CVE-2024-56544 is a vulnerability identified in the Linux kernel's udmabuf subsystem, which handles user-space DMA buffer allocations. The core issue arises from the way the udmabuf driver manages large memory allocations using the kmalloc allocator. Specifically, when running on 64-bit machines with a PAGE_SIZE of 4096 bytes and a MAX_PAGE_ORDER of 10, the kmalloc allocator can only reliably allocate up to 4MB of contiguous memory (4096 bytes * 2^10). Attempts to allocate memory beyond this limit, such as a 3GB udmabuf buffer, result in allocation failures and kernel warnings due to fragmentation and allocator limitations. The vulnerability manifests as a kernel warning and failure to create large udmabuf buffers, which can lead to denial of service conditions or instability in applications relying on large DMA buffers. The root cause is that the udmabuf driver uses kmalloc for its folios array, which is limited by MAX_PAGE_ORDER and memory fragmentation. The patch changes the allocation method from kmalloc to kvmalloc_array, which can fallback to vmalloc if contiguous physical memory is unavailable. vmalloc allocates virtually contiguous memory, allowing for larger allocations without fragmentation issues, thus resolving the problem. This fix ensures that large udmabuf buffers can be allocated reliably without triggering kernel warnings or allocation failures. No known exploits are currently reported in the wild, and the vulnerability primarily affects systems that attempt to allocate very large DMA buffers via udmabuf on affected Linux kernel versions. The vulnerability does not appear to allow privilege escalation or arbitrary code execution but can cause denial of service or application failures due to allocation errors.

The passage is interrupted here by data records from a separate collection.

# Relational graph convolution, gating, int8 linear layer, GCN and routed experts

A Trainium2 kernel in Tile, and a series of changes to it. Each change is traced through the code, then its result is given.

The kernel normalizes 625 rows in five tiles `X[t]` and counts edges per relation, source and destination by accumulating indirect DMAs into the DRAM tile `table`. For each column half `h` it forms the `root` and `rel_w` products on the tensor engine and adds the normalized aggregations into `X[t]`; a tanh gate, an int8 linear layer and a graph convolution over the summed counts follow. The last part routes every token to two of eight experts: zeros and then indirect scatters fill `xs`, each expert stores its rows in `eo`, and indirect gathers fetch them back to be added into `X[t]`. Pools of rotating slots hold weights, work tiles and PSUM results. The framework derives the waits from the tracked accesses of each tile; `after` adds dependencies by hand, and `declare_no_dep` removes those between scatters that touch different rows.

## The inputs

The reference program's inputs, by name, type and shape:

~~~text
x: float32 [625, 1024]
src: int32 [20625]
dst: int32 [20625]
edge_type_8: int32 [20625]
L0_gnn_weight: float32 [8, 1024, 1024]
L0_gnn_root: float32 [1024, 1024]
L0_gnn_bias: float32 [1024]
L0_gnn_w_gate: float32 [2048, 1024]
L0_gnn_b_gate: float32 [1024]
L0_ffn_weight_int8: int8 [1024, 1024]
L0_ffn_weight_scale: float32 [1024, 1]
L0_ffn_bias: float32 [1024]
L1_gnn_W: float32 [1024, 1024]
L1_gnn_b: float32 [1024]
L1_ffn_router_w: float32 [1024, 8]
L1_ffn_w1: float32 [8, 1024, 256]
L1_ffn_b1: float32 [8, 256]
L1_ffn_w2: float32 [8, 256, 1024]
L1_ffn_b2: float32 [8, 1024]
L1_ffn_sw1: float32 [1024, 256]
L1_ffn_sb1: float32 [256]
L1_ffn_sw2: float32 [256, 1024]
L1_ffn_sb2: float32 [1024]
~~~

For European organizations, the impact of CVE-2024-56544 is primarily related to system stability and availability, particularly in environments that utilize Linux-based systems for high-performance computing, embedded systems, or specialized hardware interfacing that relies on large DMA buffers. Industries such as telecommunications, automotive, industrial automation, and scientific research in Europe often deploy Linux kernels with udmabuf for direct memory access operations. Failure to allocate large buffers could lead to application crashes, degraded performance, or denial of service conditions, potentially disrupting critical services or production environments. While this vulnerability does not directly compromise confidentiality or integrity, the resulting instability could indirectly affect operational continuity and service reliability. Organizations running custom or older Linux kernels that have not incorporated the patch are at risk. Additionally, systems with high memory demands or those performing large-scale data transfers using DMA buffers are more susceptible. The absence of known exploits reduces immediate risk, but unpatched systems remain vulnerable to accidental or malicious triggering of the allocation failure, which could be leveraged in targeted denial of service attacks.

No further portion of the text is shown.